There are many great options available if you want to adopt a dog from an animal shelter or breed rescue organization. Here is how to get started.
1. Use the Web
Sites like Petfinder.com and Adopt-a-Pet.com can have you searching for a Brussels Griffon in your area in no time flat. The site allows you to be very specific in your requests (housetraining status, for example) or very general (all the Brussels Griffons available on Petfinder across the country). AnimalShelter.org can help you find animal rescue groups in your area. Also some local newspapers have “pets looking for homes” sections you can review.
Social media is another great way to find a dog. Post on your Facebook page that you are looking for a specific breed so that your entire community can be your eyes and ears.
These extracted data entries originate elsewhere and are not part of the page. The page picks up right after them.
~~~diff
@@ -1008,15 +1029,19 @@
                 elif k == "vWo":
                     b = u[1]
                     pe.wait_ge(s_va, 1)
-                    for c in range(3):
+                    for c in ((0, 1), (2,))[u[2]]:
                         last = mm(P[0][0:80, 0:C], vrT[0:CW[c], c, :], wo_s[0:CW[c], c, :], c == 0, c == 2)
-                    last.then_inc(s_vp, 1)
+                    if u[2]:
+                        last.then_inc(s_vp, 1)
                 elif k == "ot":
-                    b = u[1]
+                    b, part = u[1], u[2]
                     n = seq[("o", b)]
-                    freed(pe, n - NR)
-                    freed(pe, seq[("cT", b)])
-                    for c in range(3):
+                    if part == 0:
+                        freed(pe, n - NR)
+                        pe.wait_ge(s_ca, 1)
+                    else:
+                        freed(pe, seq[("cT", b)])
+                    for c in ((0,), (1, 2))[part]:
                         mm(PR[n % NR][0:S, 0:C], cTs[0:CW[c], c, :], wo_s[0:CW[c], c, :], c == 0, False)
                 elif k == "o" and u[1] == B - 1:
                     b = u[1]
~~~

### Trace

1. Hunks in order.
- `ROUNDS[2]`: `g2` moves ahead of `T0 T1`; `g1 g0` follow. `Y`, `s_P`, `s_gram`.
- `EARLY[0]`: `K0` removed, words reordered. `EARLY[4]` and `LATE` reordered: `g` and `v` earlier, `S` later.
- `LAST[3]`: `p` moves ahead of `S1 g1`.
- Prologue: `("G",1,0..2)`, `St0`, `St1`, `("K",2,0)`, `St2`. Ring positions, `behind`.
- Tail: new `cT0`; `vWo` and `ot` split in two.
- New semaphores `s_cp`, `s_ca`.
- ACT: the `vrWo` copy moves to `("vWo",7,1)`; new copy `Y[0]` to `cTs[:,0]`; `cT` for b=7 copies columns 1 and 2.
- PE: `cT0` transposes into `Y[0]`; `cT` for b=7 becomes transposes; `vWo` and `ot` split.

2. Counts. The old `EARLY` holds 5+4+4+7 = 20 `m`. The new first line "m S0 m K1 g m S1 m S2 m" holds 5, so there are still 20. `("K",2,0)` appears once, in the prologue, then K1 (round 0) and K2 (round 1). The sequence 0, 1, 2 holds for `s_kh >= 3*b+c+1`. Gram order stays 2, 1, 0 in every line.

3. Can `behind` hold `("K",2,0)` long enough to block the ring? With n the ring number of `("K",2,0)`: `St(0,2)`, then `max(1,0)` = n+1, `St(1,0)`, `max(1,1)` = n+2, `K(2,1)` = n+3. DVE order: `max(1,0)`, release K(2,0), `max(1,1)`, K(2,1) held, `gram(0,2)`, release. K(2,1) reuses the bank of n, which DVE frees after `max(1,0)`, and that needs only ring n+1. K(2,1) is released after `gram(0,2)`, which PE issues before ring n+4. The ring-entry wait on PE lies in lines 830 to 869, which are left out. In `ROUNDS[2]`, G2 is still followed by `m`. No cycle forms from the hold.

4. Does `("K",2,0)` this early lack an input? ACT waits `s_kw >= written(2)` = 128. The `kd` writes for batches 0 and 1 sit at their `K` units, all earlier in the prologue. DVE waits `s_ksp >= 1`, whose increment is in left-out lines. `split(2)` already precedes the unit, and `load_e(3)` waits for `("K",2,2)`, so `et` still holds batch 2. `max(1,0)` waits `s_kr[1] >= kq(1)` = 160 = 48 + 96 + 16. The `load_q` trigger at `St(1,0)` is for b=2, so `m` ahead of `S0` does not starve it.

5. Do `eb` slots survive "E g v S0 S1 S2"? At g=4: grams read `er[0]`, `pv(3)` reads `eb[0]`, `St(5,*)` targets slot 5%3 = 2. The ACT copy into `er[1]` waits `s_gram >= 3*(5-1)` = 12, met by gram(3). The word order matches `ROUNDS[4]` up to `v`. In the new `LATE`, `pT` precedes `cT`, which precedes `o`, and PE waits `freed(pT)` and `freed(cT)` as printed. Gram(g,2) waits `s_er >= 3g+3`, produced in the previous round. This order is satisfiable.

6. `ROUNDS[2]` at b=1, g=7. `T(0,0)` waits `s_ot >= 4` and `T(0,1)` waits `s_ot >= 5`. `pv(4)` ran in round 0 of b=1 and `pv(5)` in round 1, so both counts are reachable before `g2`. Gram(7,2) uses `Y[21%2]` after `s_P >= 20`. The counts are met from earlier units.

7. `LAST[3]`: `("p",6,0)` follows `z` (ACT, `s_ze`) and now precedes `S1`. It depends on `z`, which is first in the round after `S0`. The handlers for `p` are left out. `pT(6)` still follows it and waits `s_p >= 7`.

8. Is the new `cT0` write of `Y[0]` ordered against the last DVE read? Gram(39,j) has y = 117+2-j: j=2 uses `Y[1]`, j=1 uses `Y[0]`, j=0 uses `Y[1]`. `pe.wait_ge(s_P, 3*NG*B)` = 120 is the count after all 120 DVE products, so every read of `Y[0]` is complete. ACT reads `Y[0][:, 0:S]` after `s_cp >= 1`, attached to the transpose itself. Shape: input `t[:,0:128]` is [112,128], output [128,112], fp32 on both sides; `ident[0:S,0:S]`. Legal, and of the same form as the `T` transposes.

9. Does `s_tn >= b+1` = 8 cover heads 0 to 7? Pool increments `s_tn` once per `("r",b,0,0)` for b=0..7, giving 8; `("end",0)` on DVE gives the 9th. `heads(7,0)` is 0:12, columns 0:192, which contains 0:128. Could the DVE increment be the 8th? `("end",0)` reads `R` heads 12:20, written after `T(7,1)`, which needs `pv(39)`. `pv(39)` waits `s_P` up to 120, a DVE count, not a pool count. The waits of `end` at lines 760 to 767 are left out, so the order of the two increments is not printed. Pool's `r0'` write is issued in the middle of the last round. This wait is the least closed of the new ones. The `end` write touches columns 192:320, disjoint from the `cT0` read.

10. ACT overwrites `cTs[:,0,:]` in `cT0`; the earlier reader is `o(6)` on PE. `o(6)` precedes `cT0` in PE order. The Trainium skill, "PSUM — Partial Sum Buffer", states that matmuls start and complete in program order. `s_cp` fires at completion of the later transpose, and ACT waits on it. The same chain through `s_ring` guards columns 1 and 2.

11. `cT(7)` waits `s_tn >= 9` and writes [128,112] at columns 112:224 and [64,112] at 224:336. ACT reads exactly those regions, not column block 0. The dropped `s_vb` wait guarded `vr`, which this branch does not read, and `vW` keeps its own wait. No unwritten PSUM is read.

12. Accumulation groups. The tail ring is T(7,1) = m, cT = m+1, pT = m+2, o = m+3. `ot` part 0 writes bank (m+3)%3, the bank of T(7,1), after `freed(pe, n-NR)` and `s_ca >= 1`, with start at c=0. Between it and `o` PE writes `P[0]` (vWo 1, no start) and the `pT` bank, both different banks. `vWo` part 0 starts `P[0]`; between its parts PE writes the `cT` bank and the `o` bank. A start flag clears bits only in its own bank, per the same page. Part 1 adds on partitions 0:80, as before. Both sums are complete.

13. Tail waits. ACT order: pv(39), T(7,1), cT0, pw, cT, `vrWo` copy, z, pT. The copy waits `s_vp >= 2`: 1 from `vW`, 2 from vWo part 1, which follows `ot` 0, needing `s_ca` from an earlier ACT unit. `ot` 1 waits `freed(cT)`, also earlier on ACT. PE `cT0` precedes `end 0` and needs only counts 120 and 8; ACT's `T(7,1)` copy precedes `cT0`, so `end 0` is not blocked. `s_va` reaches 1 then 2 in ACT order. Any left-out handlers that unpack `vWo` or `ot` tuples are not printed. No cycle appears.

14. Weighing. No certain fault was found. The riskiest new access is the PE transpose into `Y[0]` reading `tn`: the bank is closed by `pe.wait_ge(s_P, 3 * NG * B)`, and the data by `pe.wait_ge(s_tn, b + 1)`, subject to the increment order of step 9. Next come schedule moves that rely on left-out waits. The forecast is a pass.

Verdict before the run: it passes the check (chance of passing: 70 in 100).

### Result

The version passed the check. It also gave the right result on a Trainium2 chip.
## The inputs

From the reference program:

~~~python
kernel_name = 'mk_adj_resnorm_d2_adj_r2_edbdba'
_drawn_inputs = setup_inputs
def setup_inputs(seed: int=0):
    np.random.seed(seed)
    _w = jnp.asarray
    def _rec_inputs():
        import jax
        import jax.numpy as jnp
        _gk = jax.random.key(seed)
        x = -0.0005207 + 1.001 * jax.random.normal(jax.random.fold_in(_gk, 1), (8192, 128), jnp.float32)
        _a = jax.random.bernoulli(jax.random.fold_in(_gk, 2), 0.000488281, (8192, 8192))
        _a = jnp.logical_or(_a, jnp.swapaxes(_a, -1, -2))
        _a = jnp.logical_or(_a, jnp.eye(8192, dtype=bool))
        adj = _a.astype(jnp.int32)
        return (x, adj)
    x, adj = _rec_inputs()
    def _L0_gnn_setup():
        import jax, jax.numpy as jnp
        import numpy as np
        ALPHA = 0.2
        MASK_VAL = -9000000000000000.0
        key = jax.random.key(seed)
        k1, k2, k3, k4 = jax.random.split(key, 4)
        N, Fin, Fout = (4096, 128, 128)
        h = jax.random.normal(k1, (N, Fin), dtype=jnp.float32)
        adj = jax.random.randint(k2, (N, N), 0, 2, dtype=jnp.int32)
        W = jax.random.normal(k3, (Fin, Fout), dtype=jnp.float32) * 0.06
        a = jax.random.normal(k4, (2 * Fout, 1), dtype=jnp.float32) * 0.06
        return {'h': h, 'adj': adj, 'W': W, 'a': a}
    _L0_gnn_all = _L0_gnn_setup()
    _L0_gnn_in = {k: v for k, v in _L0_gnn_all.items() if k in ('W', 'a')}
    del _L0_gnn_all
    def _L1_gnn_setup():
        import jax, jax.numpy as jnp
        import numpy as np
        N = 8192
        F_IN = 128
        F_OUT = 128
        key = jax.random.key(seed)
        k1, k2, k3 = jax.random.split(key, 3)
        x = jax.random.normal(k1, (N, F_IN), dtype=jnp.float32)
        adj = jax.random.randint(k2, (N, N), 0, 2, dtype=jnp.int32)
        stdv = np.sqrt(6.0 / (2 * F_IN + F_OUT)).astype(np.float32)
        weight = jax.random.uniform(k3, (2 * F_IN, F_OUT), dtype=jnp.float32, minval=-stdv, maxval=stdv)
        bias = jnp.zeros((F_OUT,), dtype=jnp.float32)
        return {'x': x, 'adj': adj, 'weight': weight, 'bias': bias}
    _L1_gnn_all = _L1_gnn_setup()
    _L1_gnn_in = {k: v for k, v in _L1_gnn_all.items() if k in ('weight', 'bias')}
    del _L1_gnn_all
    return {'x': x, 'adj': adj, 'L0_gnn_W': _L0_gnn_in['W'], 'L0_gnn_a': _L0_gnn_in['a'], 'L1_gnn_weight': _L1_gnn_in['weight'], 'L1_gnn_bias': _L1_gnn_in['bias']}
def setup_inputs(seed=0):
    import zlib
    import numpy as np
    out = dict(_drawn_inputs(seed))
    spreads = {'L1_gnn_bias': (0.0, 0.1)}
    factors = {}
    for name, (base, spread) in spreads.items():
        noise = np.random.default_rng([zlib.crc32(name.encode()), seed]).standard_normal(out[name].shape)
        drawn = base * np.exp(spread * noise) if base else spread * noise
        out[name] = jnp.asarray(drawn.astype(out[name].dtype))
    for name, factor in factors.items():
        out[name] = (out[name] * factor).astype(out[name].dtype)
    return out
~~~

2. Reach Out to Local Experts
Start talking with all the pet pros in your area about your desire for a Brussels Griffon. That includes vets, dog walkers, and groomers. When someone has to make the tough decision to give up a dog, that person will often ask her own trusted network for recommendations.
3. Talk to Breed Rescue
Networking can help you find a dog that may be the perfect companion for your family. Most people who love Brussels Griffons love all Brussels Griffons. That’s why breed clubs have rescue organizations devoted to taking care of homeless dogs. The American Brussels Griffon Club’s rescue network can help you find a dog that may be the perfect companion for your family. You can also search online for other Brussels Griffon rescues in your area.
The great thing about breed rescue groups is that they tend to be very upfront about any health conditions the dogs may have and are a valuable resource for advice. They also often offer fostering opportunities so, with training, you could bring a Brussels Griffon home with you to see what the experience is like.
4. Key Questions to Ask
You now know the things to discuss with a breeder, but there are also questions you should discuss with shelter or rescue group staff or volunteers before you bring home a pup. These include:
What is his energy level?
How is he around other animals?
How does he respond to shelter workers, visitors and children?
What is his personality like?
What is his age?
Is he housetrained?
Has he ever bitten or hurt anyone that they know of?
Are there any known health issues?
Wherever you acquire your Griffon, make sure you have a good contract with the seller, shelter or rescue group that spells out responsibilities on both sides. Petfinder offers an Adopters Bill of Rights that helps you understand what you can consider normal and appropriate when you get a dog from a shelter. In states with “puppy lemon laws,” be sure you and the person you get the dog from both understand your rights and recourses.
Puppy or adult, take your Griffon to your veterinarian soon after adoption. Your veterinarian will be able to spot problems, and will work with you to set up a preventive regimen that will help you avoid many health issues.